* [Task prompt] Comb the records below for the string "packets" and copy each line where it turns up.

Source data
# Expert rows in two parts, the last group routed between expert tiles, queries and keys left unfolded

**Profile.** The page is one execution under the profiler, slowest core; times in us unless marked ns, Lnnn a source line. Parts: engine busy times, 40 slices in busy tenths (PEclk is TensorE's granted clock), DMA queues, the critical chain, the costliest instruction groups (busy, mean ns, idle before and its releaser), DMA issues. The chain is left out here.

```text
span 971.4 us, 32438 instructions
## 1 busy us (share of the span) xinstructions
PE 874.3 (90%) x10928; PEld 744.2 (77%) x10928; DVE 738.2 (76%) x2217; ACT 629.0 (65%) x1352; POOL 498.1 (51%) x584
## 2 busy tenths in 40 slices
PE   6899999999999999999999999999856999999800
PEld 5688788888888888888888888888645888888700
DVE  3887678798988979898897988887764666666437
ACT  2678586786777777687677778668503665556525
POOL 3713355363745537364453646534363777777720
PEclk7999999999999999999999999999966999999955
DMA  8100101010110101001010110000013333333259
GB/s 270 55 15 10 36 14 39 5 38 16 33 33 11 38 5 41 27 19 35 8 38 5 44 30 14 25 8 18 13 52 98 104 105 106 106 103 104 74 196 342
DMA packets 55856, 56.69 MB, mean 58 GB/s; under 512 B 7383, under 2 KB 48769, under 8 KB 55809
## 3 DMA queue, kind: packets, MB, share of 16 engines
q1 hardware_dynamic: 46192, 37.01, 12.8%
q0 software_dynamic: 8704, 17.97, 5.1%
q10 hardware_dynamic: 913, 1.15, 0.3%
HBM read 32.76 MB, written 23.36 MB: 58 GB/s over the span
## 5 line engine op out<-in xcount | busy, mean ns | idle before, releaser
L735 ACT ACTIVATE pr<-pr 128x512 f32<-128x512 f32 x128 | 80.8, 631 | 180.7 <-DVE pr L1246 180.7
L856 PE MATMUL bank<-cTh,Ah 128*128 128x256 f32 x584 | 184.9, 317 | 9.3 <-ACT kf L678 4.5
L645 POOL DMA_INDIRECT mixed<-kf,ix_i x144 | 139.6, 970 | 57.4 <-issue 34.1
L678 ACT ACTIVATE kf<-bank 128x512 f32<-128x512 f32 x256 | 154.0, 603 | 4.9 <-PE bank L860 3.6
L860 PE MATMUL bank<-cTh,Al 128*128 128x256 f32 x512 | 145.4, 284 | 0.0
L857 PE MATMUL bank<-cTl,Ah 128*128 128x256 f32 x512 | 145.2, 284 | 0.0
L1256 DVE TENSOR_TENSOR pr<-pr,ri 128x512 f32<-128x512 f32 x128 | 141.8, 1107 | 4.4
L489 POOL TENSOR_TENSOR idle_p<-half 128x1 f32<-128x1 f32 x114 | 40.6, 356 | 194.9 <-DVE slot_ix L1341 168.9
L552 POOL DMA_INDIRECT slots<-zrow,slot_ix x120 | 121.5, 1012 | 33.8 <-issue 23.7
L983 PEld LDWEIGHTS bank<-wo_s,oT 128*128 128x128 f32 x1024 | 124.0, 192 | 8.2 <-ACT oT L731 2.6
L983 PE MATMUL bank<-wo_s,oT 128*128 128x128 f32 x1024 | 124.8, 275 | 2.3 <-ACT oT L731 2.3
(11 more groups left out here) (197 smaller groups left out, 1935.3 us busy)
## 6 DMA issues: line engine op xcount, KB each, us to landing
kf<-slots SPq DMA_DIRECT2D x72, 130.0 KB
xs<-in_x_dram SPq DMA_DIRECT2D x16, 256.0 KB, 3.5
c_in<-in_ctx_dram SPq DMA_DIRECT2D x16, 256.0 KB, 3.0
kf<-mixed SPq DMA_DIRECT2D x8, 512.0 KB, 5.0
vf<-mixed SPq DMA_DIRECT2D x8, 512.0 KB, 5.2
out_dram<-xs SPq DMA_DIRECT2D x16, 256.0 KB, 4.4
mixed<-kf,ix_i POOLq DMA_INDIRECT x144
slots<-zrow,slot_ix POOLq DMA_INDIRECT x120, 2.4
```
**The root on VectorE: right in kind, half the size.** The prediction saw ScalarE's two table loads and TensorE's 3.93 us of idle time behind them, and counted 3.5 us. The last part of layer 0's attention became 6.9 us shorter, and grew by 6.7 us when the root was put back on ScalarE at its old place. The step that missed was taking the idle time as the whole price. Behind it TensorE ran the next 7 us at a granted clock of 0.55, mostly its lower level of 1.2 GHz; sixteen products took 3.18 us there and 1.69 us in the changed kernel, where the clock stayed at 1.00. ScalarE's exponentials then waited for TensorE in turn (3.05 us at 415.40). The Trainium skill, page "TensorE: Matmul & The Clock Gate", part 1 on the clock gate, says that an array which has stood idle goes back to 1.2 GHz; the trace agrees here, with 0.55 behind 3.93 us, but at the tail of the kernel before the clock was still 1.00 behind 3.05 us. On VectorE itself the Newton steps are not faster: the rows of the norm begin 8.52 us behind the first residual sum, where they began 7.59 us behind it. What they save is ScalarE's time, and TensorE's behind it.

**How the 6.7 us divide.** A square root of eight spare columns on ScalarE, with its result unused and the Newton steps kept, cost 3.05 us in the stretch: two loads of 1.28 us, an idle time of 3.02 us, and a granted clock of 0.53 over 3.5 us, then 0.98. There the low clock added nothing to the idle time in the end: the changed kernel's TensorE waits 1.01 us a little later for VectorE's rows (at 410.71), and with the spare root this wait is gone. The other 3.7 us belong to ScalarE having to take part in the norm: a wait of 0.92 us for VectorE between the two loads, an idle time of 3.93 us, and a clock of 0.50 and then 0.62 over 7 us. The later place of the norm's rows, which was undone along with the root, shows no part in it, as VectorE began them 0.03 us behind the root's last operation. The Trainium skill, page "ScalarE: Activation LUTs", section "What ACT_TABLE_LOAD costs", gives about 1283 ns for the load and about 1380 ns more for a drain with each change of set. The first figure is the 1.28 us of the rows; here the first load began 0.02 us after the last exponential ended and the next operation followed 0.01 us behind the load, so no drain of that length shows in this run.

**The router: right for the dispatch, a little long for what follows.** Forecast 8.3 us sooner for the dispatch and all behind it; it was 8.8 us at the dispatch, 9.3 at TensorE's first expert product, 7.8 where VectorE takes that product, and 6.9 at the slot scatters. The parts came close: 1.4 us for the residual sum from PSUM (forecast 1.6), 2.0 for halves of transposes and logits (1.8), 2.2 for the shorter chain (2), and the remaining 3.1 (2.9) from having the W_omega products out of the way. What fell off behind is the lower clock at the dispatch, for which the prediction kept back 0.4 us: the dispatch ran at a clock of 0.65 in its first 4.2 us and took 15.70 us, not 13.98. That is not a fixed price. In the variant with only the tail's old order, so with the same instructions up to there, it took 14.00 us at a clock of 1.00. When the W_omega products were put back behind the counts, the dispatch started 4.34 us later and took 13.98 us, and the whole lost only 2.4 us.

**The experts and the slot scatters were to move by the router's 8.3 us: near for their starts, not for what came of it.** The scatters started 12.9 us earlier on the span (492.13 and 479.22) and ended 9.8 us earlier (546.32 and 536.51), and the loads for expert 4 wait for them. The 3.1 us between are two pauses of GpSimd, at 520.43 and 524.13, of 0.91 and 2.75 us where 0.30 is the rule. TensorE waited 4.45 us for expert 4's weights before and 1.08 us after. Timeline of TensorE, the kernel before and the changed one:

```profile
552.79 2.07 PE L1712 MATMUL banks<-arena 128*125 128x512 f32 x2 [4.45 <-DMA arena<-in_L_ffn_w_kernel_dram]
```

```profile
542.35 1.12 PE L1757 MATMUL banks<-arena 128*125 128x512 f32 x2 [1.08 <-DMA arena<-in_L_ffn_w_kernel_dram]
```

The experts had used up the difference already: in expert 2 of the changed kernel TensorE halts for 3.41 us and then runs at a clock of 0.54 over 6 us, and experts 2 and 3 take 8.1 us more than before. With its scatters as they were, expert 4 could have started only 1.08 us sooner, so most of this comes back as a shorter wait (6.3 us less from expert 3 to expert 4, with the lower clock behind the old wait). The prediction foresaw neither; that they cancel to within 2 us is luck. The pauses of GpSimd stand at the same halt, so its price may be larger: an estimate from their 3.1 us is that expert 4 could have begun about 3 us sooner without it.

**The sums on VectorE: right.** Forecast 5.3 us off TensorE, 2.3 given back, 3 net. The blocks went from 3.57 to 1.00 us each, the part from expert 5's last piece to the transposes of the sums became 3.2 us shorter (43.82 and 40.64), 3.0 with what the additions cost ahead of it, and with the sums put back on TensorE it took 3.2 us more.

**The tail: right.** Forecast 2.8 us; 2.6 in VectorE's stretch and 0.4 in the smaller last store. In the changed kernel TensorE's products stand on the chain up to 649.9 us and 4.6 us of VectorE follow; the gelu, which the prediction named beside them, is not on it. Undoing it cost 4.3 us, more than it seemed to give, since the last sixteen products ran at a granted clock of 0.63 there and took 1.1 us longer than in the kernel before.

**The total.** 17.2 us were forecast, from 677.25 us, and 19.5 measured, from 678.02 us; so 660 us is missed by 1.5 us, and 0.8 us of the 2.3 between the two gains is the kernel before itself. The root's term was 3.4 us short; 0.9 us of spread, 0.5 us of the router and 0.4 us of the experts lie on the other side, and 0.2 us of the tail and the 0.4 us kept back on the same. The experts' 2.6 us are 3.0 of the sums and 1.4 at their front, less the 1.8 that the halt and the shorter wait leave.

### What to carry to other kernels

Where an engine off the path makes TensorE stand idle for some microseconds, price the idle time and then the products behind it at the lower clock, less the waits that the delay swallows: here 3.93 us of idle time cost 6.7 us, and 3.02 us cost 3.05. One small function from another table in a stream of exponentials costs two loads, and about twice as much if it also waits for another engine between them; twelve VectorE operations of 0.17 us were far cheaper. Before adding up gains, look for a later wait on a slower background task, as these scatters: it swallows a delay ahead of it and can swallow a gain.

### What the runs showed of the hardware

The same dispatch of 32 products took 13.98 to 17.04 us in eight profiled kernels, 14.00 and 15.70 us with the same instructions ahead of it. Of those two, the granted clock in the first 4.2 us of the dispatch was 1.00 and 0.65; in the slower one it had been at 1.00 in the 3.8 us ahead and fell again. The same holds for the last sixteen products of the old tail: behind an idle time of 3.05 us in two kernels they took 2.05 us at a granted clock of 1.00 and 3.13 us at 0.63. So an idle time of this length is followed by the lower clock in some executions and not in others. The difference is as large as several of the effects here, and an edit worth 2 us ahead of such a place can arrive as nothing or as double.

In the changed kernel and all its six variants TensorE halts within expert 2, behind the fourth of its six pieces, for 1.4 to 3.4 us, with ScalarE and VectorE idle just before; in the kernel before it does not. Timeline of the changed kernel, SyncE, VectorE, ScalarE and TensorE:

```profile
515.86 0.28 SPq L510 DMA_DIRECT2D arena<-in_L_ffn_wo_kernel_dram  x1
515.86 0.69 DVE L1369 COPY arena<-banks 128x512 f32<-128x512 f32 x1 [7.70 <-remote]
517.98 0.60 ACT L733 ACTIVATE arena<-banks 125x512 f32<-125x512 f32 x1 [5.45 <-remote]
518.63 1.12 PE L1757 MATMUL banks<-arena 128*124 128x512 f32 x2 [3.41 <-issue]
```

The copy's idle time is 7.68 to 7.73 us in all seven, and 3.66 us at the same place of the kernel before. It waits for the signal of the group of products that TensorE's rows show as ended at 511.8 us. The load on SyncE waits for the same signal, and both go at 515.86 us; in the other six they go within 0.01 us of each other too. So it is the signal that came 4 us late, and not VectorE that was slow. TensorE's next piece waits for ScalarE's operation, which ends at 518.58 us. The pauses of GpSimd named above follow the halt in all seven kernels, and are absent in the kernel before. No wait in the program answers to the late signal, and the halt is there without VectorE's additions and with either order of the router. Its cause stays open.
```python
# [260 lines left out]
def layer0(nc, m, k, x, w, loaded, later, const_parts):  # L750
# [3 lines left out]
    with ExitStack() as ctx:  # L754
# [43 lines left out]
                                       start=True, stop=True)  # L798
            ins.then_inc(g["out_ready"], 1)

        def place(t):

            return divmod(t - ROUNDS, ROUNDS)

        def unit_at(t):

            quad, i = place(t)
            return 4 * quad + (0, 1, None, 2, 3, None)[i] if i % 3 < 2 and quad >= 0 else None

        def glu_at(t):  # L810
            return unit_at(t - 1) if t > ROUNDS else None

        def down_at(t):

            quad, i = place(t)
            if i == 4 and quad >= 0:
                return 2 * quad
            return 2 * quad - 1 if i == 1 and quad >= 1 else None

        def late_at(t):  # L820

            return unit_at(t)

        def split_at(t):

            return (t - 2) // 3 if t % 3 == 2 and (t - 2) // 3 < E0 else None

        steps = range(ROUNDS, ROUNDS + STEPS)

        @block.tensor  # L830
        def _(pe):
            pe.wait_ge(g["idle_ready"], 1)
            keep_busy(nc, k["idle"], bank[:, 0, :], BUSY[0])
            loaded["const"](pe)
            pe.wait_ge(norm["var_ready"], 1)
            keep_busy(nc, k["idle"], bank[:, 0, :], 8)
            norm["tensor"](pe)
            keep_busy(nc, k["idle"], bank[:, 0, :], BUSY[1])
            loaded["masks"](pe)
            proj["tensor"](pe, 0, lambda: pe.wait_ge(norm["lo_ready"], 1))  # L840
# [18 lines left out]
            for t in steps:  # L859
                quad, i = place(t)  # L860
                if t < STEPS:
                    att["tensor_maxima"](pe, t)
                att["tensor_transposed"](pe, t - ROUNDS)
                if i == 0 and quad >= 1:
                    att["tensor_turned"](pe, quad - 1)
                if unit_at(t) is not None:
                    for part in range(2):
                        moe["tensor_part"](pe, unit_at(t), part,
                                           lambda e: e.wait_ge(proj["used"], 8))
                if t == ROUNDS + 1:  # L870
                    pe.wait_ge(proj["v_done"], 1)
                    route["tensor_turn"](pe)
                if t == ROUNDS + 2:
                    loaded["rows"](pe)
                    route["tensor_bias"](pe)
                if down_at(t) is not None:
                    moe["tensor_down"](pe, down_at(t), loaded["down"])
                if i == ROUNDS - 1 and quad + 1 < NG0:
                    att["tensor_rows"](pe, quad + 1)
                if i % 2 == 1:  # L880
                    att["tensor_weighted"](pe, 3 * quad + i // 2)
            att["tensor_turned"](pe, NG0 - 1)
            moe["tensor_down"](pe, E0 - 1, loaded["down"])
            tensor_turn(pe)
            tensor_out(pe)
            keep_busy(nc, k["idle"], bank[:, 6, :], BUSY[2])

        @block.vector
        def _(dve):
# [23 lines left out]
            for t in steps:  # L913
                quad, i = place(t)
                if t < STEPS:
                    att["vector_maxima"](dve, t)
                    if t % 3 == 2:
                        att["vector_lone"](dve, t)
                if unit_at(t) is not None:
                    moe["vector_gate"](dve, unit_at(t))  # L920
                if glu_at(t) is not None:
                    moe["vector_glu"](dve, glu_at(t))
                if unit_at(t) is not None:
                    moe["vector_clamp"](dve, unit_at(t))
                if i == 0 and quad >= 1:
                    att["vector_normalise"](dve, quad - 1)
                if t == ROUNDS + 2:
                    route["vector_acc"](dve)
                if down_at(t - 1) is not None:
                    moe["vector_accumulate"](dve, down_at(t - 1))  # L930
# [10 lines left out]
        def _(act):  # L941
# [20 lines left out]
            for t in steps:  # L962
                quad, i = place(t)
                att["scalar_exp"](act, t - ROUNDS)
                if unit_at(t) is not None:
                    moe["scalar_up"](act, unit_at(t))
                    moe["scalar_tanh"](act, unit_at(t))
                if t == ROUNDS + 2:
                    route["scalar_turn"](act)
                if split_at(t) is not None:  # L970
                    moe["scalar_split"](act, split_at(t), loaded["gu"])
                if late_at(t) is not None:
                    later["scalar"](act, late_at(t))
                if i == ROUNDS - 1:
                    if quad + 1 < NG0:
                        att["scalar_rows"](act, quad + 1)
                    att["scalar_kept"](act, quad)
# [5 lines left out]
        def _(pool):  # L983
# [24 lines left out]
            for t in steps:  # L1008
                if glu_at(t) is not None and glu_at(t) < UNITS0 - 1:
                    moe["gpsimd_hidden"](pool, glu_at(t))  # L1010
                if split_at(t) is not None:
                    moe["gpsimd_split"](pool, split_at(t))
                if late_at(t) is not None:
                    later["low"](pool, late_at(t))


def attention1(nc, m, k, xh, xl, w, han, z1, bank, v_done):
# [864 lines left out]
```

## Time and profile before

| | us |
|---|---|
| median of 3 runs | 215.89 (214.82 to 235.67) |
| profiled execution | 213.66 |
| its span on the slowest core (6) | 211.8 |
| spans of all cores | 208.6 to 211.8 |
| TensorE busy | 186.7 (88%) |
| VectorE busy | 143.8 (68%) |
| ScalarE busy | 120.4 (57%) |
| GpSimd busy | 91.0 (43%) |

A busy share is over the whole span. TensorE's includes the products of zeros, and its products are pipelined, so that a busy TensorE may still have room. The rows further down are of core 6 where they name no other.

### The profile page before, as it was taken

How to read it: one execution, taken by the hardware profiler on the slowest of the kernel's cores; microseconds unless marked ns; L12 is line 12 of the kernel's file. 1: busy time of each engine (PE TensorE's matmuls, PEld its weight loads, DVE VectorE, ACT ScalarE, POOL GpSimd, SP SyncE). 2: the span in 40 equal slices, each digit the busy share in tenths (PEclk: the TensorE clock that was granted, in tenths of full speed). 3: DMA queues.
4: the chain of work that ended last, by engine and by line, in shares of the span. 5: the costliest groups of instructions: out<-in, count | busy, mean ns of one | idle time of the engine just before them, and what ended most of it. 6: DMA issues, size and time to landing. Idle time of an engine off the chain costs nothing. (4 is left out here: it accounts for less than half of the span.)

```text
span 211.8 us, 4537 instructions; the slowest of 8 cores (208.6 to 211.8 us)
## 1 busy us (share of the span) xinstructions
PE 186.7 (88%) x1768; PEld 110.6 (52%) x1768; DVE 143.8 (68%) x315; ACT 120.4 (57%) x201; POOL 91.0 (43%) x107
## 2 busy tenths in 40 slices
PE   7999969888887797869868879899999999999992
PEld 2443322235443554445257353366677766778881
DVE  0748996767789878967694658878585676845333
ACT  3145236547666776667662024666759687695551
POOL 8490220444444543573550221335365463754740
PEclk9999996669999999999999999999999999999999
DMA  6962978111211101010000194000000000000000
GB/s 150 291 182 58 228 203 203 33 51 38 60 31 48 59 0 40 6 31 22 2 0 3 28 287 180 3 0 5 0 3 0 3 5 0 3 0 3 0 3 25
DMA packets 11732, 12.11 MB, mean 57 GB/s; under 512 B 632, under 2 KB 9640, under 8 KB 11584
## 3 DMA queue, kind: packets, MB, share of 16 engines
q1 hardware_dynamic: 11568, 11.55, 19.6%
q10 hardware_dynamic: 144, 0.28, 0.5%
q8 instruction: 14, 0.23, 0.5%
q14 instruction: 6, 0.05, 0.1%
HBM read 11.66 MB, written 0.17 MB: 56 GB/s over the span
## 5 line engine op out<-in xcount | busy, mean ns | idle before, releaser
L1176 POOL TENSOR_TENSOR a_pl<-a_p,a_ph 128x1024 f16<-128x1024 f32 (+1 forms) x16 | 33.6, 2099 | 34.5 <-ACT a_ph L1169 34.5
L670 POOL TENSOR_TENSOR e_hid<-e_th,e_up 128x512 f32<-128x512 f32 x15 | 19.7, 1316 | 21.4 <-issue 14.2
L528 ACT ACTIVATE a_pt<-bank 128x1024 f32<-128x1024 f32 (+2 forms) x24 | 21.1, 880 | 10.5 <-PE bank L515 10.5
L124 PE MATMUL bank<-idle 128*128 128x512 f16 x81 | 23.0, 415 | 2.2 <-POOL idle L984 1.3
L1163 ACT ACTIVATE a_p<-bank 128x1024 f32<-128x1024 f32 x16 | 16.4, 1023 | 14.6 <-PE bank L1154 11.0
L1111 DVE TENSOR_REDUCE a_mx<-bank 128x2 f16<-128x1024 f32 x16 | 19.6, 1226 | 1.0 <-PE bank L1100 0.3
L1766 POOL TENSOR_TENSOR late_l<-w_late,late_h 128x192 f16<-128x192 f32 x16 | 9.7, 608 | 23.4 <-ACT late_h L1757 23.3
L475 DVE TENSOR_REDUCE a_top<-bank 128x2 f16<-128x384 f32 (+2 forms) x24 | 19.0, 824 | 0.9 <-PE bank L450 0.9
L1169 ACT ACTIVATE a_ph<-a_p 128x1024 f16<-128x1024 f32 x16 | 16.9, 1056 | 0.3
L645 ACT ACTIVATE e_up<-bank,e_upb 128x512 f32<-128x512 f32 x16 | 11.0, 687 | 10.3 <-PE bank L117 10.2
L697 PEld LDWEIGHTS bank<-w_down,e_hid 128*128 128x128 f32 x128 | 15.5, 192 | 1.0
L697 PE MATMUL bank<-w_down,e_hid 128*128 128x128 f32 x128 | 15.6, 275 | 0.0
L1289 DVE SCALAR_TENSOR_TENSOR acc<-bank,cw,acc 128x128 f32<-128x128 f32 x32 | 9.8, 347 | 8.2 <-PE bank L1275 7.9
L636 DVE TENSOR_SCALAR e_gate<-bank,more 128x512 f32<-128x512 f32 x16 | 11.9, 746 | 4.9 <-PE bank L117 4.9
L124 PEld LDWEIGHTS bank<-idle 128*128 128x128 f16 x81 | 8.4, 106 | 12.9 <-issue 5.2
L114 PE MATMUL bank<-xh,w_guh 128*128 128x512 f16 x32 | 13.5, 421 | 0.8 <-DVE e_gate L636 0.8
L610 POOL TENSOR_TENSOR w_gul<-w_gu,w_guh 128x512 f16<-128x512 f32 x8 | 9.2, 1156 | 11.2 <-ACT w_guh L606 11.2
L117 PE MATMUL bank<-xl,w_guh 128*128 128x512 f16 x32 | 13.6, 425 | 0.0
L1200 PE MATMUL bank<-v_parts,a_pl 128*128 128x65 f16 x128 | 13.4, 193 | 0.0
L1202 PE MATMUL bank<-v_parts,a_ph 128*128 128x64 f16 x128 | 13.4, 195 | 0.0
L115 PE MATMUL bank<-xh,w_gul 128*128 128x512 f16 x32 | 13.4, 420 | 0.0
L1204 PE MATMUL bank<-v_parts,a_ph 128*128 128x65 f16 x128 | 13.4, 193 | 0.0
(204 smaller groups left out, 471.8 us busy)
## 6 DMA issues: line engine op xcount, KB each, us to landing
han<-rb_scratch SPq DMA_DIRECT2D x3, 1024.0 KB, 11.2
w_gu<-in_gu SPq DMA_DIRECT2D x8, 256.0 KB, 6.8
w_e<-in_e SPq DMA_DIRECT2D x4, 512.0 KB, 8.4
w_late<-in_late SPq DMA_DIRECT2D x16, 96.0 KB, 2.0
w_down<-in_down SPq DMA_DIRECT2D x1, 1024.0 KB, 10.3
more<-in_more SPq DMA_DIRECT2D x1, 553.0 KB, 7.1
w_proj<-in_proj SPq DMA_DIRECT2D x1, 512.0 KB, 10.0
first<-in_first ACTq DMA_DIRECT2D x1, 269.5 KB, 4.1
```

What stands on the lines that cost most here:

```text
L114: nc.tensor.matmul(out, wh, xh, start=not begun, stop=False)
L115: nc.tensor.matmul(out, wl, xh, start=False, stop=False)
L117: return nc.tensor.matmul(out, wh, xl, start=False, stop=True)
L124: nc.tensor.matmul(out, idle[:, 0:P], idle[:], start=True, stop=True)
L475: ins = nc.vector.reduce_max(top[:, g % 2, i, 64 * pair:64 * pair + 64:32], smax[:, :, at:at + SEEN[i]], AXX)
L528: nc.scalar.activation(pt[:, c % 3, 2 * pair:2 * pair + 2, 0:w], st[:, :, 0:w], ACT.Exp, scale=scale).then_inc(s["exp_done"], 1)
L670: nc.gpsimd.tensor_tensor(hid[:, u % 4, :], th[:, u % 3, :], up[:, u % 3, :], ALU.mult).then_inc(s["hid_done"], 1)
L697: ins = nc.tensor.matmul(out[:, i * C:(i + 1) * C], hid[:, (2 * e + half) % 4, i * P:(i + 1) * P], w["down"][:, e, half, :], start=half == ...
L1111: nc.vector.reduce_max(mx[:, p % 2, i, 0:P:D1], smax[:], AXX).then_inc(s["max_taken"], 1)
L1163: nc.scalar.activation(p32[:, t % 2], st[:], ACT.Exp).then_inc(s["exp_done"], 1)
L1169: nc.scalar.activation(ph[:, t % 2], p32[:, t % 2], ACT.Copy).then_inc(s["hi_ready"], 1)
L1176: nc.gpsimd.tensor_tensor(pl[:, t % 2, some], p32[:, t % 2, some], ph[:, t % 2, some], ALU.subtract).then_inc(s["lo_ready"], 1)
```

* [Your response]
DMA packets 55856, 56.69 MB, mean 58 GB/s; under 512 B 7383, under 2 KB 48769, under 8 KB 55809
## 3 DMA queue, kind: packets, MB, share of 16 engines
DMA packets 11732, 12.11 MB, mean 57 GB/s; under 512 B 632, under 2 KB 9640, under 8 KB 11584
## 3 DMA queue, kind: packets, MB, share of 16 engines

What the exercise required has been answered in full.